Perhaps Russia's resilience is illusory - Putin's power is less reliable and his army is weaker than it appears - so if Europe can simply survive a harsh winter, it will be rewarded with a Ukrainian triumph. But it is just as likely that even if the battlefield fails, Russia will retain much of the Ukrainian territory, while forcing Europe out through months of high inflation with acute shortages of energy and goods. Angry workers have already gone on strike from Britain and Norway to Germany and Spain, and the growing difficulties could lead to a wave of social unrest greater than even that caused by the Covid-19 work stoppage. Tensions exacerbated by immigrants, a surge of nationalism, and struggles over burden sharing could undermine some European governments and spoil relations between them, weakening transatlantic ties and weakening support for Ukraine.

This may be the worst-case scenario, but it is not as unlikely as it seemed just a few weeks ago.
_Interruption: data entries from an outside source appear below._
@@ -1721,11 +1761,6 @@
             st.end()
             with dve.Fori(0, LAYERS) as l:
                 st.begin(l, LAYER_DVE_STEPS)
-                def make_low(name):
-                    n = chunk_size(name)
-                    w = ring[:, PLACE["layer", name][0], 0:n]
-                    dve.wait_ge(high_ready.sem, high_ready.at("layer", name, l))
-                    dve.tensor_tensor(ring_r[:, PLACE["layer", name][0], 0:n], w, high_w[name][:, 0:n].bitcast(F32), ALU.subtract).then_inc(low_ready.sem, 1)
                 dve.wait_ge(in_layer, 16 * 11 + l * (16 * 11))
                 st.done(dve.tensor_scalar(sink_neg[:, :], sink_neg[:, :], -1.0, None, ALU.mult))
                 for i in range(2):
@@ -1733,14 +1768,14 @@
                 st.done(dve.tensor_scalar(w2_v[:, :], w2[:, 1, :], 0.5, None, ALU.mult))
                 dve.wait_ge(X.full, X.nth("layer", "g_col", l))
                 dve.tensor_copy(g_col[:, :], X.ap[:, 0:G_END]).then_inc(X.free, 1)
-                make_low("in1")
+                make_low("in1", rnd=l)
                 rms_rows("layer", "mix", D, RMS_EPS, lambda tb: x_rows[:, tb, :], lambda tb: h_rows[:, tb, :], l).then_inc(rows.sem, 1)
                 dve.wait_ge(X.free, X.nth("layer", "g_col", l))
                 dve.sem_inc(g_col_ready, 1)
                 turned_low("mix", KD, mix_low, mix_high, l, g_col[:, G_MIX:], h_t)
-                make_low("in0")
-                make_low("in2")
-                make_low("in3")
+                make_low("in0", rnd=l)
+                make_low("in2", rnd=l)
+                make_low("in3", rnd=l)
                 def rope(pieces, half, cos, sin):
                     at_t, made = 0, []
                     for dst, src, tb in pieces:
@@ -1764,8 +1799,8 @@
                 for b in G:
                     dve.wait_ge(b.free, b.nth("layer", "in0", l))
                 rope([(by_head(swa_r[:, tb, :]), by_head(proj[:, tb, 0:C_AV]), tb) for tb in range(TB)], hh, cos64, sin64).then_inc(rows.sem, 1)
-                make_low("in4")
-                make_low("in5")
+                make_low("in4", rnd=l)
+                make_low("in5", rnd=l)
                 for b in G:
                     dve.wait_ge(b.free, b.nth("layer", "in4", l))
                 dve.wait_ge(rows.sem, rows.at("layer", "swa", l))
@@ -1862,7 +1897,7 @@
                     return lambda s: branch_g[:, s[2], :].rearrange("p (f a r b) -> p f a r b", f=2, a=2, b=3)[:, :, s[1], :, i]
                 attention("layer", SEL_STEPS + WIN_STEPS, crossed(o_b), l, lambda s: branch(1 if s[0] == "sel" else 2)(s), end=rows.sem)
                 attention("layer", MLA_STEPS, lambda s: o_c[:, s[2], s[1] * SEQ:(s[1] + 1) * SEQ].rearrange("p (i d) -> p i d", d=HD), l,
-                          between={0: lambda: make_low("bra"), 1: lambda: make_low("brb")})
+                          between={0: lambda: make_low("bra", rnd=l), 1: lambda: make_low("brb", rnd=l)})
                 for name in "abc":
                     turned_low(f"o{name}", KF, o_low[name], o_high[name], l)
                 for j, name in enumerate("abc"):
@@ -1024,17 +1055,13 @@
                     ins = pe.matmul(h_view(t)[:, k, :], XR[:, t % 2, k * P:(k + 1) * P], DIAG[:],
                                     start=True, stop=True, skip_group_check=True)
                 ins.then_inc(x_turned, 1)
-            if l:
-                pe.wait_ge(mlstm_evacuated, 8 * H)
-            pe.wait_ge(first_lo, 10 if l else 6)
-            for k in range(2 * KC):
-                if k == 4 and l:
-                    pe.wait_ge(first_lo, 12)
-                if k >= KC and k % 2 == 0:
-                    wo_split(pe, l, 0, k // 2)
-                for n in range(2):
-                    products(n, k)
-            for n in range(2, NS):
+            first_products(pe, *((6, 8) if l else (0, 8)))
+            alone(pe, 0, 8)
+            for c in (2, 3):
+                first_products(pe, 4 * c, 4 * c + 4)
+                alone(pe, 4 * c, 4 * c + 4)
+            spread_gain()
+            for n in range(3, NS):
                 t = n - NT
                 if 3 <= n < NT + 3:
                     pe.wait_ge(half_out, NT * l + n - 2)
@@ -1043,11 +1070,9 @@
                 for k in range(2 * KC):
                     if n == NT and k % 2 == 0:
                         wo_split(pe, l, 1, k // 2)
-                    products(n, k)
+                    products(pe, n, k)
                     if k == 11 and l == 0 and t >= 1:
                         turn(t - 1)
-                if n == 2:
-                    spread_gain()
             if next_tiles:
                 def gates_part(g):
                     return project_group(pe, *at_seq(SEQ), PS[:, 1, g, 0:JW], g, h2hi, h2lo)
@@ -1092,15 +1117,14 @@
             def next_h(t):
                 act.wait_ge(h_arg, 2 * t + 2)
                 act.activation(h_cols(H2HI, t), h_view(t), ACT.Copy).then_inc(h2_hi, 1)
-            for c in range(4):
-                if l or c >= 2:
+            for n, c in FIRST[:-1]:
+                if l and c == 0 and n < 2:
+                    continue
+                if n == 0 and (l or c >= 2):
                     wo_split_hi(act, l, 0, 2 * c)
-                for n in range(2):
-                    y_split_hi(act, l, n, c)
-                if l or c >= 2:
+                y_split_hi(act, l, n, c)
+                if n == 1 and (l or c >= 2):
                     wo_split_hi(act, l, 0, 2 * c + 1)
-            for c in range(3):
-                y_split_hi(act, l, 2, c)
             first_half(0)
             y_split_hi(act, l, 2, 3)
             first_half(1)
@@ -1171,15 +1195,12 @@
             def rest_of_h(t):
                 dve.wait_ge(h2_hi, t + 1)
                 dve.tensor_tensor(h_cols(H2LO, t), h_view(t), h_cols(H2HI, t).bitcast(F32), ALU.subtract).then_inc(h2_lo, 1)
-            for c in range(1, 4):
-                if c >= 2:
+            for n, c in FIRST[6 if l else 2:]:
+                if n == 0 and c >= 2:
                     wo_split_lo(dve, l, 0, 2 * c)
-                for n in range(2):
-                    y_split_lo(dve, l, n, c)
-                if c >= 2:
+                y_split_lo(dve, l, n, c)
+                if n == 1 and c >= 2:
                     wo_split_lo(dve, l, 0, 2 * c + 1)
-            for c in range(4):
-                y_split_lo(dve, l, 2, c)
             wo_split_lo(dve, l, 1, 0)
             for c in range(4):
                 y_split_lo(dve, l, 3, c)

While we focus on Russia's weaknesses, it is vital to assess the West's own vulnerabilities and threats to both the political and economic health of the EU. As awareness grows that the war will only end through negotiation, active politics can maximize the West's influence before months of turmoil undermine it. More and more weapons could lead to a Ukrainian victory or cause more destruction, which places a devastating burden not only on Ukraine but also on the fragile European Union.